(Stored entries)
++++++++++++++++++++

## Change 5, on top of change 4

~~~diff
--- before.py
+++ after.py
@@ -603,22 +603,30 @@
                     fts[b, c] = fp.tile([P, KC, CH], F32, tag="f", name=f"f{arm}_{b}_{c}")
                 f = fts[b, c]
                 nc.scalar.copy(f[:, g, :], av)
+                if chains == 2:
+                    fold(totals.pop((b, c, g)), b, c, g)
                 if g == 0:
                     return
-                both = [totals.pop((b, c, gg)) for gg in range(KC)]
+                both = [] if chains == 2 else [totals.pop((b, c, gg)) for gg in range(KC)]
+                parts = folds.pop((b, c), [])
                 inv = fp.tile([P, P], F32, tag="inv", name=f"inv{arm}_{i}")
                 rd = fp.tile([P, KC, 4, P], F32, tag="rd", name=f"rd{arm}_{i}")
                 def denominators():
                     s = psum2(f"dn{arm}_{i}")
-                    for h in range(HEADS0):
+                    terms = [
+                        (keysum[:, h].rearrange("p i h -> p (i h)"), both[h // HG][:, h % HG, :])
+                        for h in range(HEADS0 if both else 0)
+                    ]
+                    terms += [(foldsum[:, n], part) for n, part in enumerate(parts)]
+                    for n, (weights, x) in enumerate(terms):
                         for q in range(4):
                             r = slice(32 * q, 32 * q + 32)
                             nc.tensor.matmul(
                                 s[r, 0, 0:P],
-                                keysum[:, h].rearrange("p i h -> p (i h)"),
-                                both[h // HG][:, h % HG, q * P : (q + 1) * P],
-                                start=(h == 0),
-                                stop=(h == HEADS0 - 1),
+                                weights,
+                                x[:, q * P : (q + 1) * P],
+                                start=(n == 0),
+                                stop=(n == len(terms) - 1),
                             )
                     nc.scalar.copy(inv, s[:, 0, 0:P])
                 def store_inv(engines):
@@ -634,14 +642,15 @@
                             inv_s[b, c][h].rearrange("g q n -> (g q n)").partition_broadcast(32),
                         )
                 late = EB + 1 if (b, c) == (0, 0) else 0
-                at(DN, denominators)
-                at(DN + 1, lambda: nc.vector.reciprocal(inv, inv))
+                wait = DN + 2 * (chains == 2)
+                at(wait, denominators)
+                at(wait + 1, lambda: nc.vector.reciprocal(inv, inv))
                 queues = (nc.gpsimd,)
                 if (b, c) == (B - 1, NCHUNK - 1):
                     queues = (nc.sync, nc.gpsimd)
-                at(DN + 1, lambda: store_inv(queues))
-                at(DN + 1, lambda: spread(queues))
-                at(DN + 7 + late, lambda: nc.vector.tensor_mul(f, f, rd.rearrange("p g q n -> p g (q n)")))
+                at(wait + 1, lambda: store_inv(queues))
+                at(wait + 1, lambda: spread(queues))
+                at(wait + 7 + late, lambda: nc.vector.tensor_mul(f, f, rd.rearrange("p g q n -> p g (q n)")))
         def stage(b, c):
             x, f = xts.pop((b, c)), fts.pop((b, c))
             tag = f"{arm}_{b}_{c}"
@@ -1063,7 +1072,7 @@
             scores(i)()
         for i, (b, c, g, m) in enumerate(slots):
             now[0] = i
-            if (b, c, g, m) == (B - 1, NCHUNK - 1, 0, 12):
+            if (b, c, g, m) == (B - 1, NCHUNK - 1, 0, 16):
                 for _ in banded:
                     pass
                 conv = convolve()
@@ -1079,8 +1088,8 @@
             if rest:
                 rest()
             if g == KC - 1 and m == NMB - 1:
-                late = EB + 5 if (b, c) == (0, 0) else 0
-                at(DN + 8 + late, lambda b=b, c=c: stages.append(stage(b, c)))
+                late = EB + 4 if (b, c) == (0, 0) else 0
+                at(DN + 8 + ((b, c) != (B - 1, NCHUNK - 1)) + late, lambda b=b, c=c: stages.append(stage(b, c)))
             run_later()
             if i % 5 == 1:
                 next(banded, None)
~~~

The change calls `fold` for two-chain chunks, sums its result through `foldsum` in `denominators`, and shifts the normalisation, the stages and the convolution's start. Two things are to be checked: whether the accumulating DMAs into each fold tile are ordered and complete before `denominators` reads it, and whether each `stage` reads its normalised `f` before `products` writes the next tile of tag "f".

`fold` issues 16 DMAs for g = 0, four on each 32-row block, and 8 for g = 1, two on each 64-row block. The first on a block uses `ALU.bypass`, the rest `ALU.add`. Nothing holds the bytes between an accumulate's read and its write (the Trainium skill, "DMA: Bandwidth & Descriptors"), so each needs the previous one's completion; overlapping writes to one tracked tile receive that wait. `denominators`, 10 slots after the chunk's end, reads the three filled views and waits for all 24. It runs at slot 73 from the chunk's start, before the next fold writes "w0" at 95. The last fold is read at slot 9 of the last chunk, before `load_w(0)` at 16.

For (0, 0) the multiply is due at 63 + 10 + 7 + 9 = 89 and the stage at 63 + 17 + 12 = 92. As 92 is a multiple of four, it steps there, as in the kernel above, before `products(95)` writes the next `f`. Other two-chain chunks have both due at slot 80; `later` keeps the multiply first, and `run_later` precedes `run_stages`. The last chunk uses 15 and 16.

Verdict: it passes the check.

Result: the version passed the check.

++++++++++++++++++++

> _What you have to do_:
In the records above, how many lines hold the string "parts"? Only the number should be given.

> _Answer for the task_:
2